Department of Computer Science, University of California Los Angeles, Los Angeles, California, USA.
Center for Studies in Physics and Biology, Rockefeller University, New York, New York, USA.
mSystems. 2022 Oct 26;7(5):e0099521. doi: 10.1128/msystems.00995-21. Epub 2022 Sep 1.
Microbial source tracking analysis has emerged as a widespread technique for characterizing the properties of complex microbial communities. However, this analysis is currently limited to source environments sampled in a specific study. In order to expand the scope beyond one single study and allow the exploration of source environments using large databases and repositories, such as the Earth Microbiome Project, a source selection procedure is required. Such a procedure will allow differentiating between contributing environments and nuisance ones when the number of potential sources considered is high. Here, we introduce STENSL (microbial Source Tracking with ENvironment SeLection), a machine learning method that extends common microbial source tracking analysis by performing an unsupervised source selection and enabling sparse identification of latent source environments. By incorporating sparsity into the estimation of potential source environments, STENSL improves the accuracy of true source contribution, while significantly reducing the noise introduced by noncontributing ones.

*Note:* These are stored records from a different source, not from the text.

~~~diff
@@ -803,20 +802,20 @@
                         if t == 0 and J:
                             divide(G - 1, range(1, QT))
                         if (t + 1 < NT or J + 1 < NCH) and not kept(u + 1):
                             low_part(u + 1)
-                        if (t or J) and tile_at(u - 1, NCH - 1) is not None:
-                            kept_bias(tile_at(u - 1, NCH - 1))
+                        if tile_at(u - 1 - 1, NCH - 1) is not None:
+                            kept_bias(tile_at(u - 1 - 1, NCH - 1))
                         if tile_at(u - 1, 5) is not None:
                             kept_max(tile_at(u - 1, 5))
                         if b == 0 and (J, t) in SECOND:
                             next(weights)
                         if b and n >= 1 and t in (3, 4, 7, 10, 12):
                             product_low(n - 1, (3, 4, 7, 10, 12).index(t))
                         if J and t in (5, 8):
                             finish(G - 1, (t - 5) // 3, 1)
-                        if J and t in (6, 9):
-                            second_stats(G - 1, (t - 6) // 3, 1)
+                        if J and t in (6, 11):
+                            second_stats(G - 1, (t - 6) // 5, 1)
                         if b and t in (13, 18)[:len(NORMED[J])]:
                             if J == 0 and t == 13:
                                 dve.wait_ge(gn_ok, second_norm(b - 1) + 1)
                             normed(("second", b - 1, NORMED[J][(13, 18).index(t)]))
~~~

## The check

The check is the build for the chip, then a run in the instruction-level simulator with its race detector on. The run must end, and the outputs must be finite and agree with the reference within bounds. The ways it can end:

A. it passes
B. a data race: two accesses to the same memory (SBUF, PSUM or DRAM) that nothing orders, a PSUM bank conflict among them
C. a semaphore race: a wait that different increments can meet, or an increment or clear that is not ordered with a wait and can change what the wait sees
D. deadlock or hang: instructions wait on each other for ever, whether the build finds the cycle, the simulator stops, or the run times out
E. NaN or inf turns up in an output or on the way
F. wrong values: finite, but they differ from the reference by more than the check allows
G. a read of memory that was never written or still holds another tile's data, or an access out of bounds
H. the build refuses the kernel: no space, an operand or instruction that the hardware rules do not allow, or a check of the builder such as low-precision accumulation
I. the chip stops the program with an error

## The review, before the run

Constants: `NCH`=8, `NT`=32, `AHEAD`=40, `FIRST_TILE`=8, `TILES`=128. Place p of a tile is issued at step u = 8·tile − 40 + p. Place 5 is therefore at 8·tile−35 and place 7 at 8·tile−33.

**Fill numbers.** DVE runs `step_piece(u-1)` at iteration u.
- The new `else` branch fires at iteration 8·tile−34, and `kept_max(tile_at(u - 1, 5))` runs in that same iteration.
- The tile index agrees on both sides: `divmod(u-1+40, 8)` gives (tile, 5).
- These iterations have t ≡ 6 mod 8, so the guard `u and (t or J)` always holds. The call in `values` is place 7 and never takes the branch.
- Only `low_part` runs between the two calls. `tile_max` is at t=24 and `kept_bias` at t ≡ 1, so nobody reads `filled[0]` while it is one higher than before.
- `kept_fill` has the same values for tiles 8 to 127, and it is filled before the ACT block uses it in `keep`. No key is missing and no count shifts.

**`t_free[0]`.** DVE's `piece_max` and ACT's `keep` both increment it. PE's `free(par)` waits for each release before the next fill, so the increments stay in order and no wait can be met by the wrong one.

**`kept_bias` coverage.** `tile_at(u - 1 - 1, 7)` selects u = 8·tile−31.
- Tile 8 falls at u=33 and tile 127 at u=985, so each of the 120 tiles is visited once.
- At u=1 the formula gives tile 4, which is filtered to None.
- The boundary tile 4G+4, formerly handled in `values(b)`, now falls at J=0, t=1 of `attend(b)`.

We therefore anticipate that source selection will augment microbial source tracking analyses, enabling exploration of multiple source environments from publicly available repositories while maintaining high accuracy of the statistical inference. Microbial source tracking is a powerful tool to characterize the properties of complex microbial communities. However, this analysis is currently limited to source environments sampled in a specific study. In many applications there is a clear need to consider source selection over a large array of microbial environments, external to the study. To this end, we developed STENSL (microbial Source Tracking with ENvironment SeLection), an expectation-maximization algorithm with sparsity that enables the identification of contributing sources among a large set of potential microbial environments. With the unprecedented expansion of microbiome data repositories such as the Earth Microbiome Project, recording over 200,000 samples from more than 50 types of categorized environments, STENSL takes the first steps in performing automated source exploration and selection. STENSL is significantly more accurate in identifying the contributing sources as well as the unknown source, even when considering hundreds of potential source environments, settings in which state-of-the-art microbial source tracking methods add considerable error.
微生物源追踪分析已成为一种广泛应用的技术,用于描述复杂微生物群落的特性。然而,这种分析目前仅限于在特定研究中采样的源环境。为了将范围扩展到单个研究之外,并允许使用大型数据库和存储库(如地球微生物组计划)探索源环境,需要进行源选择过程。当考虑的潜在源数量很高时,这样的过程将允许区分有贡献的环境和干扰环境。在这里,我们引入了 STENSL(微生物源追踪与环境选择),这是一种机器学习方法,通过执行无监督的源选择并实现潜在源环境的稀疏识别,扩展了常见的微生物源追踪分析。通过将稀疏性纳入潜在源环境的估计中,STENSL 提高了真实源贡献的准确性,同时显著减少了非贡献源引入的噪声。因此,我们预计源选择将增强微生物源追踪分析,允许从公开可用的存储库中探索多个源环境,同时保持统计推断的高精度。 微生物源追踪是一种强大的工具,可以描述复杂微生物群落的特性。然而,这种分析目前仅限于特定研究中采样的源环境。在许多应用中,明显需要考虑在研究之外的大量微生物环境中进行源选择。为此,我们开发了 STENSL(微生物源追踪与环境选择),这是一种具有稀疏性的期望最大化算法,能够在一大组潜在微生物环境中识别有贡献的源。随着地球微生物组计划等微生物组数据存储库的空前扩展,该计划记录了超过 20 万个来自 50 多种分类环境的样本,STENSL 在执行自动源探索和选择方面迈出了第一步。即使考虑数百个潜在源环境,STENSL 也能更准确地识别有贡献的源和未知源,而最新的微生物源追踪方法在这种情况下会增加相当大的误差。